Note

Check both the destination and return path when a route fails.

Case Study: A Protocol Conflict

Figure 3.19 shows two routers connected by two Ethernet networks, one of which includes a bridge. This bridge handles traffic for several other links not shown and occasionally becomes congested. The host Milne is a mission-critical server; the network administrator is worried about traffic to Milne being delayed by the bridge, so a static host route has been added in Roo that will direct packets destined for Milne across the top Ethernet, avoiding the bridge.

Figure 3.19. A host route directs packets from Roo to Milne across the top Ethernet, avoiding the occasionally congested bridge.

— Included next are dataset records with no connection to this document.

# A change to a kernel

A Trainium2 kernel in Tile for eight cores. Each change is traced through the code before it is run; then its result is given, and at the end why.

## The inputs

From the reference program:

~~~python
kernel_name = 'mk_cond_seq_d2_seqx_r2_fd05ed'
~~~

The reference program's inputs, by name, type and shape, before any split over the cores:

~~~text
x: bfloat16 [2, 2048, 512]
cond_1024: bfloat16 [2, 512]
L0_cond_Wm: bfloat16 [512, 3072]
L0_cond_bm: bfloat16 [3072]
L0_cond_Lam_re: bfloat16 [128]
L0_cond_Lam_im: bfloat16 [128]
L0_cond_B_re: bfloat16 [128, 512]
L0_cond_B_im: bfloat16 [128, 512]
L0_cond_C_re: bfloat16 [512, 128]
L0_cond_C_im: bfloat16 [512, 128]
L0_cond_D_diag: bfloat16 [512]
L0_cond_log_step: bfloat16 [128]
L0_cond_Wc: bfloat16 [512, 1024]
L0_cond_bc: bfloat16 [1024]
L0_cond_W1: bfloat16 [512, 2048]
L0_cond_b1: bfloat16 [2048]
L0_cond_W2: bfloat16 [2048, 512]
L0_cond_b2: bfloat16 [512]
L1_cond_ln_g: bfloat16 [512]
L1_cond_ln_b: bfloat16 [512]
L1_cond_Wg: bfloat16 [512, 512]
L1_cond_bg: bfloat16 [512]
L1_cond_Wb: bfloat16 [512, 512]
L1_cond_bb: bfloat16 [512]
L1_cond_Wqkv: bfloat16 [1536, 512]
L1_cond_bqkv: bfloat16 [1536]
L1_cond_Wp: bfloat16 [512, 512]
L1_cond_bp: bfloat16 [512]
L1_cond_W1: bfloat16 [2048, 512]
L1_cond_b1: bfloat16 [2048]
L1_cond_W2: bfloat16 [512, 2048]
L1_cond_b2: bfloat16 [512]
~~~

Figure 3.19. A host route directs packets from Roo to Milne across the top Ethernet, avoiding the occasionally congested bridge.

This solution seems to be logical, but it isn't working. After the static route was added, packets routed through Roo no longer reach the server. Not only that, but packets routed through Kanga no longer reach the server, although no changes were made to that router.

The first step, as always, is to check the route table. Roo's route table (Figure 3.20) indicates that packets with a destination address of 172.16.20.75 will in fact be forwarded to Kanga's E1 interface, as desired. Kanga is directly connected to the destination network, so no more routing should be occurring; a quick check verifies that the Ethernet interfaces are functioning at both Kanga and at Milne.